Lego announces plans to stop making plastic blocks by 2030
3 September 2018, 11:13 | Updated: 3 September 2018, 12:27
The famous building blocks are going to be made out of a more sustainable material.
Lego is ditching its iconic plastic blocks for a more eco-friendly material.
After 85 years of production, Danish toymaker Lego have announced plans to make new pieces from plant-based plastic instead.
In a bid to turn more eco-friendly, Lego have begun production on 25 various brick shapes that will resemble leaves, bushes and trees. Other sustainable shapes will also include the brushes in the car washes and street sweepers on the Lego City line - and dragon wings.

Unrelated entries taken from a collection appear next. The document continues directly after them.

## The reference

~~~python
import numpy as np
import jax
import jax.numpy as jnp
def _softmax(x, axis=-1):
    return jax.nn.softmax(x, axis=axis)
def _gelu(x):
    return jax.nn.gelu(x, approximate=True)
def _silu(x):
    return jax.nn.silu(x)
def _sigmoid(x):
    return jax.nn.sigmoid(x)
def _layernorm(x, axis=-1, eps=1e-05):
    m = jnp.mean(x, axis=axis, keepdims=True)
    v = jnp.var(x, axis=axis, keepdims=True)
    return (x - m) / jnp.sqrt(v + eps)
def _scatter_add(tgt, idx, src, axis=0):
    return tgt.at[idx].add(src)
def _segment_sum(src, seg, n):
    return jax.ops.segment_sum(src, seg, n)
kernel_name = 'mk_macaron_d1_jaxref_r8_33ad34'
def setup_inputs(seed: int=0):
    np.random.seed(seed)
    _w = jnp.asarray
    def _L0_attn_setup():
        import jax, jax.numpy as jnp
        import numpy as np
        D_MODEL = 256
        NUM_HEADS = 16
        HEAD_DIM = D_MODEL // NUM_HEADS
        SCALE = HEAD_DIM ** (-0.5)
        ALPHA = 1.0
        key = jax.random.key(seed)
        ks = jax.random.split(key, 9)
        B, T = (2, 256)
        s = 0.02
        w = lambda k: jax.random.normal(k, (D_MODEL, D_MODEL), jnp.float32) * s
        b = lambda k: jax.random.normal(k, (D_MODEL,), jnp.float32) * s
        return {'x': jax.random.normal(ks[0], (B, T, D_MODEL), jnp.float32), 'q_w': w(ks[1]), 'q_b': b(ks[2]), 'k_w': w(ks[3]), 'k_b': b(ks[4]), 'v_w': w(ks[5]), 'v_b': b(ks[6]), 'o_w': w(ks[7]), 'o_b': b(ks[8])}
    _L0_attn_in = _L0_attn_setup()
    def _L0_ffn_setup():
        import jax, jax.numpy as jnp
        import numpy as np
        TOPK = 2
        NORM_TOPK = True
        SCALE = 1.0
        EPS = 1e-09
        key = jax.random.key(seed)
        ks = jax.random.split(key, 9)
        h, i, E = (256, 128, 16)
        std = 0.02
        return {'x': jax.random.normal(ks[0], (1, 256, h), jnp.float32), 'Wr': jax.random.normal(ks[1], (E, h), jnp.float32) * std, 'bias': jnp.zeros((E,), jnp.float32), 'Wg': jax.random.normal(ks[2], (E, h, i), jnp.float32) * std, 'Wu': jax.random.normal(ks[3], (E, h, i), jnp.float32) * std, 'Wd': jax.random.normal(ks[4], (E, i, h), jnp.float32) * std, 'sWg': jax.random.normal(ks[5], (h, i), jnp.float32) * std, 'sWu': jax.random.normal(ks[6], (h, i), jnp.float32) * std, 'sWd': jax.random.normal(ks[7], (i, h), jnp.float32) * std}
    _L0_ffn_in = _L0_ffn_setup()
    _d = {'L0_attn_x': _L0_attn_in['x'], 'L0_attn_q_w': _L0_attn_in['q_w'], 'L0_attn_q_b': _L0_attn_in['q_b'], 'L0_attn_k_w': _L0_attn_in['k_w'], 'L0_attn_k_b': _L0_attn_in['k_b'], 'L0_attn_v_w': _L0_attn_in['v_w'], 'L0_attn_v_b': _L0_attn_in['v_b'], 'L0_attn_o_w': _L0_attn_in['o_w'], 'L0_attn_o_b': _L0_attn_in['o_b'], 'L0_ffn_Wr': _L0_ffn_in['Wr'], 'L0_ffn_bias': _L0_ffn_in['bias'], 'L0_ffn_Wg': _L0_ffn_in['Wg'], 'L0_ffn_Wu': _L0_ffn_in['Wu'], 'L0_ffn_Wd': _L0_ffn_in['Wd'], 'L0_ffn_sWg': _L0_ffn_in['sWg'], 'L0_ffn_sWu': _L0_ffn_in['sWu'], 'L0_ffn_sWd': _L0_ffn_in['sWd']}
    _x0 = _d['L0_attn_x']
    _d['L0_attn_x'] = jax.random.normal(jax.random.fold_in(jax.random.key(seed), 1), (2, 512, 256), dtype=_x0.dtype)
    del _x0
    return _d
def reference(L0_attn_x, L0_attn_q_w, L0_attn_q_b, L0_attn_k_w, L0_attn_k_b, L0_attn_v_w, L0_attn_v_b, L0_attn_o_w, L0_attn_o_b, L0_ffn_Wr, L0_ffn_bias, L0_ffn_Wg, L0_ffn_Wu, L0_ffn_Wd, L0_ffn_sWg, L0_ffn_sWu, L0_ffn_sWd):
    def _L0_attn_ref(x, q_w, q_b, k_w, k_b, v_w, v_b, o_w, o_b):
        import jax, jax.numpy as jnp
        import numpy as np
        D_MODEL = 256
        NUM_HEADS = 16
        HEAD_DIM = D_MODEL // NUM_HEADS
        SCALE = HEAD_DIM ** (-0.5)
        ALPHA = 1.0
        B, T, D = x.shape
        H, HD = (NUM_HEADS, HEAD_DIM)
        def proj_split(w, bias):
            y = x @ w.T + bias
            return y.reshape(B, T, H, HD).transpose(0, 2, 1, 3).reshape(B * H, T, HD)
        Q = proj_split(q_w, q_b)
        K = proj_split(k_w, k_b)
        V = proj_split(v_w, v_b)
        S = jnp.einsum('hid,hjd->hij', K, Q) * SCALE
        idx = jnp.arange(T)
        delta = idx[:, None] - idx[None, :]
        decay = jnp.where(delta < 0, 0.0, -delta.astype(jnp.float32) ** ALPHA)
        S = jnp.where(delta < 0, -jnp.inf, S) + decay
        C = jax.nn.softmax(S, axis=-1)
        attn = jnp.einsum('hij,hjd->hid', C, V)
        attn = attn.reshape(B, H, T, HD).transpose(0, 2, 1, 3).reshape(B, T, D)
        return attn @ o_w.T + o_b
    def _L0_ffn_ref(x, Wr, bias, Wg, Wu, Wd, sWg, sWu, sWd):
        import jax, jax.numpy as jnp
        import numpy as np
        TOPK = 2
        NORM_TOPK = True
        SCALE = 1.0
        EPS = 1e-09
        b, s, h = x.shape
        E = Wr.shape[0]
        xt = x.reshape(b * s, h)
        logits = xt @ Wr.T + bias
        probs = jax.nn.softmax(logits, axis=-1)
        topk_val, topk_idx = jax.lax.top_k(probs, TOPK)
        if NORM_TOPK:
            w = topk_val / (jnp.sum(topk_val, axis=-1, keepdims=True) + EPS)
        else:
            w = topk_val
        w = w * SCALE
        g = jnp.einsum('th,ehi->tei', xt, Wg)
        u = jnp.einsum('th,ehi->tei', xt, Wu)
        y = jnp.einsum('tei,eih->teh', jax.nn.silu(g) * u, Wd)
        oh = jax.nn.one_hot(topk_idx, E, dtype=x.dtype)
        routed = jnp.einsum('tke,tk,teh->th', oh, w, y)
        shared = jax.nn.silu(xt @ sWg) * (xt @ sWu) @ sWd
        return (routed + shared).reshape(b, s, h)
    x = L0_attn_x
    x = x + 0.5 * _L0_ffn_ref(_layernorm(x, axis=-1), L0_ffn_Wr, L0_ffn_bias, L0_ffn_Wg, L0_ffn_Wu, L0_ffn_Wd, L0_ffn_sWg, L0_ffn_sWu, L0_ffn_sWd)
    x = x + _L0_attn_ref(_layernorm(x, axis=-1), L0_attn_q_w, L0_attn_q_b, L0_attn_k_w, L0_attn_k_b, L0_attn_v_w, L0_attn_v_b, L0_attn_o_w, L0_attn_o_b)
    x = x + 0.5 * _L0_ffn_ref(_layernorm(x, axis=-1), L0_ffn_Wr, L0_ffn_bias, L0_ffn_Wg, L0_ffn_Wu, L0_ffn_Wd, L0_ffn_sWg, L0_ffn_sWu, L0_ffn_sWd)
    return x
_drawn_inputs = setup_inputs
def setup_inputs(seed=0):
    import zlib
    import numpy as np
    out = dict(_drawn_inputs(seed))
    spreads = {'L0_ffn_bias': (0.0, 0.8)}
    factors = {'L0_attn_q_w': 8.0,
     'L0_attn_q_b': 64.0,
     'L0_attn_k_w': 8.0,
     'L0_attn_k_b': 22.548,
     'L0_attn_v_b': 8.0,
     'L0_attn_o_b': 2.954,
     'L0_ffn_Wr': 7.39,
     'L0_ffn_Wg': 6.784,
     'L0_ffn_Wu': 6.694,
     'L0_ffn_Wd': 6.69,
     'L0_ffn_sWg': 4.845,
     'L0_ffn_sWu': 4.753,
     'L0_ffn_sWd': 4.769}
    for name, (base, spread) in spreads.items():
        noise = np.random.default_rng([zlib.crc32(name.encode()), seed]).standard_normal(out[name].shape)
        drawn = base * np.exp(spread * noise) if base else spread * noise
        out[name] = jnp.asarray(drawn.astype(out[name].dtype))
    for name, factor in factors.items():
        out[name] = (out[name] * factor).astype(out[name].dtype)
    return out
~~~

These new eco-friendly pieces, which will begin to appear in Lego box sets later this year, are the first steps towards the company's aim to replace all current fossil fuel-based raw materials by 2030.
The new pieces, which are made from polyethylene, have been tested to ensure that they meet Lego's strict standards, although the toy manufacturer admits that the plant-based plastic isn't resilient enough to make the classic brick shapes.
Tim Brooks, vice-president of environmental responsibility at Lego group, explained that this is a promising start to the company's end goal of reaching zero waste in operations.
He said: "At Lego, we want to make a positive impact on the world around us, and are working hard to make great play products for children using sustainable materials.
"This is a great first step in our ambitious commitment of making all Lego bricks using sustainable material."
Lego have also advised any families with unwanted bricks to donate them to charity shops, or recycle them.